ASSIGNMENT – Those lines of the following listing which contain the string "moves" should be returned.

DATA SHOWN START

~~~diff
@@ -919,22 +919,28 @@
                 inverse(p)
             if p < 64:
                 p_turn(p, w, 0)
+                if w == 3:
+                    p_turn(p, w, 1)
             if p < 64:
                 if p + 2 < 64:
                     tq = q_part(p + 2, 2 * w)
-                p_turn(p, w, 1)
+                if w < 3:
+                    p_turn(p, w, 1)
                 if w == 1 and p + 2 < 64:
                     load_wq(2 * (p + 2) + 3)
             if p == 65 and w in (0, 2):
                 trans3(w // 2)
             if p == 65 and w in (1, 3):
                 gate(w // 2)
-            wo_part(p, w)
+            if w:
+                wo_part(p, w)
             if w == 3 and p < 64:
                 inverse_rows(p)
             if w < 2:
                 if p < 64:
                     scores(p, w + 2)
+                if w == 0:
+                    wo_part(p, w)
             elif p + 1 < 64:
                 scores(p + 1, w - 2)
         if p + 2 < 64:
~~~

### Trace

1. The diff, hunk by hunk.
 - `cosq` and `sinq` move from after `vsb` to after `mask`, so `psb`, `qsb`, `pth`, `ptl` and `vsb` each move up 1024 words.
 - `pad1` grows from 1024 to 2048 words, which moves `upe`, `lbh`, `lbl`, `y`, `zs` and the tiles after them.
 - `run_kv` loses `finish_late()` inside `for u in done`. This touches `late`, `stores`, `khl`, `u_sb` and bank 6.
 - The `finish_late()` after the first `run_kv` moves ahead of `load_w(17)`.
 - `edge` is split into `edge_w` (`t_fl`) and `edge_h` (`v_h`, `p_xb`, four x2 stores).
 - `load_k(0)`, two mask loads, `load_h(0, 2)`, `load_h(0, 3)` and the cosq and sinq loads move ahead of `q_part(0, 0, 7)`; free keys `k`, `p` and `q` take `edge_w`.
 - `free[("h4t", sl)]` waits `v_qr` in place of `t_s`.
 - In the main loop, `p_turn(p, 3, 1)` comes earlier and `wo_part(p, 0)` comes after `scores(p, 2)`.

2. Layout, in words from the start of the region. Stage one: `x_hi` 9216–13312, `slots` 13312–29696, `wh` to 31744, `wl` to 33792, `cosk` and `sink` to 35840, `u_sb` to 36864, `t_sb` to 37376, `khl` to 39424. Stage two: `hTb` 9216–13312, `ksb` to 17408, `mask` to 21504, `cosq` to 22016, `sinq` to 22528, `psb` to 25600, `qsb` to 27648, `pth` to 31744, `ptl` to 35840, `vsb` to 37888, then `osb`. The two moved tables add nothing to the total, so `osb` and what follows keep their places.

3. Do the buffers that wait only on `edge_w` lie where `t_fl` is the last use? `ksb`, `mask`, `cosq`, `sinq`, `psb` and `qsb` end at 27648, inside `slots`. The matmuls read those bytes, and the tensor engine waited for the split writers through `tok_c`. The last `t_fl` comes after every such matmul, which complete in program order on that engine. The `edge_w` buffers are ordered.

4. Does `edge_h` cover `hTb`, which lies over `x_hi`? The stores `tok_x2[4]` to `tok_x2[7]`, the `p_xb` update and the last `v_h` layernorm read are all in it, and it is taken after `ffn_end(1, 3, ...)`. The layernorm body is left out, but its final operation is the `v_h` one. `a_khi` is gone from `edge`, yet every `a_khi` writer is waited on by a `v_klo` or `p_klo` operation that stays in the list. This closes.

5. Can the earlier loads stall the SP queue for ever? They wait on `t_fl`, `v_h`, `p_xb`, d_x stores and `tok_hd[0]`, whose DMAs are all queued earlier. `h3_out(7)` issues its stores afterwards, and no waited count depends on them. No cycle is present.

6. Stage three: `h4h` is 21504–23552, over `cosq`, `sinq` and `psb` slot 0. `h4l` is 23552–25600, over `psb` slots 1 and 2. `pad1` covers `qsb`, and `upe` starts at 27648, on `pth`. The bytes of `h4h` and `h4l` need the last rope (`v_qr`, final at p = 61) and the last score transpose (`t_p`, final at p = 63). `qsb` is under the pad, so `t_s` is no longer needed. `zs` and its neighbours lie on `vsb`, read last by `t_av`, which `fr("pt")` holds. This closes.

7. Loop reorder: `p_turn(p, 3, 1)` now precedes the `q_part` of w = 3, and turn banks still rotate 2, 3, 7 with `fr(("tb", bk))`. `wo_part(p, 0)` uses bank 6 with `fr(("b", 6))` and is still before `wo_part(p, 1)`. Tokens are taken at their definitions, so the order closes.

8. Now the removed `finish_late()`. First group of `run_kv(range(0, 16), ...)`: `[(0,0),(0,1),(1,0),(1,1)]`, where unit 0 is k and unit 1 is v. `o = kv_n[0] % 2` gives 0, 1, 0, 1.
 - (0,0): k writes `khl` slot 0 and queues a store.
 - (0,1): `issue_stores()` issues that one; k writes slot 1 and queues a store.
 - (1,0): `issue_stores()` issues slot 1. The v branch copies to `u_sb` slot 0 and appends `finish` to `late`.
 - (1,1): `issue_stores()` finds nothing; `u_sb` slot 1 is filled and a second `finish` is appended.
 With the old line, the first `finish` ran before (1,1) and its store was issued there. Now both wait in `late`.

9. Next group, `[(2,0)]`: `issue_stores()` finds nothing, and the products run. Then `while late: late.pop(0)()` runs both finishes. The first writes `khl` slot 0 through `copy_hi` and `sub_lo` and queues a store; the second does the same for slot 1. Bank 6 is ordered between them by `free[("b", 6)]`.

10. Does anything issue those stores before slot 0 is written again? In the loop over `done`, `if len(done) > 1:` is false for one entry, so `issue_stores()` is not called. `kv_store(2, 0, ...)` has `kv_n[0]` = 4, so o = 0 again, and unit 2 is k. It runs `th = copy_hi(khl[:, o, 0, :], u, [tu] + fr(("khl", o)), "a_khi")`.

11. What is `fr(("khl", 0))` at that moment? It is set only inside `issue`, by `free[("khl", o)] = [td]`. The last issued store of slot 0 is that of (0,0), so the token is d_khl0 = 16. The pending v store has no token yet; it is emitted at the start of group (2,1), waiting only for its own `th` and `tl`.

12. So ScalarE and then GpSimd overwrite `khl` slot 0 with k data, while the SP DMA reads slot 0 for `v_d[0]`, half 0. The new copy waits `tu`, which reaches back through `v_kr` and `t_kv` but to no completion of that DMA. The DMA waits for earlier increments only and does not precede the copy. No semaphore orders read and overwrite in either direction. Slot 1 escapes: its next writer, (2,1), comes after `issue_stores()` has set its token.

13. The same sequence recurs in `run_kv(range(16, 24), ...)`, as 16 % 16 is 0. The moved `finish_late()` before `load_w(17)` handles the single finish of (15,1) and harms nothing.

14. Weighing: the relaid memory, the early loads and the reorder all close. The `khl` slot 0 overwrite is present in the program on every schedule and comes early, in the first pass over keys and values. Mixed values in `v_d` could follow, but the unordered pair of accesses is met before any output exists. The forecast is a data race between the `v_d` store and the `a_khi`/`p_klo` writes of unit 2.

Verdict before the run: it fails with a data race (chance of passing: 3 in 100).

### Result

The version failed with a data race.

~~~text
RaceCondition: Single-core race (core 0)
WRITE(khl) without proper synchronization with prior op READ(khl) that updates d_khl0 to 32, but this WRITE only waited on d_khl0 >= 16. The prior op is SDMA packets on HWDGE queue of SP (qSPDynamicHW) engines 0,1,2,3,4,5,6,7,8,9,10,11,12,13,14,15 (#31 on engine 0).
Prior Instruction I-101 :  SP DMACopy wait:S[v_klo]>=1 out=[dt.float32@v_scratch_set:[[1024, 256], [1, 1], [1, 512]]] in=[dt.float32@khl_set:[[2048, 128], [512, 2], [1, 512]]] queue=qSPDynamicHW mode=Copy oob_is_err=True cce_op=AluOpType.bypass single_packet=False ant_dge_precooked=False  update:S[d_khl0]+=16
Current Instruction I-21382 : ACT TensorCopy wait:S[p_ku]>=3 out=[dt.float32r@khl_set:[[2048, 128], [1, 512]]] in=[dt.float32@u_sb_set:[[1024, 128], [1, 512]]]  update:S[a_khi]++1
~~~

DATA SHOWN END

RESPONSE TO THE EXERCISE –
 - `pad1` grows from 1024 to 2048 words, which moves `upe`, `lbh`, `lbl`, `y`, `zs` and the tiles after them.
 - The `finish_late()` after the first `run_kv` moves ahead of `load_w(17)`.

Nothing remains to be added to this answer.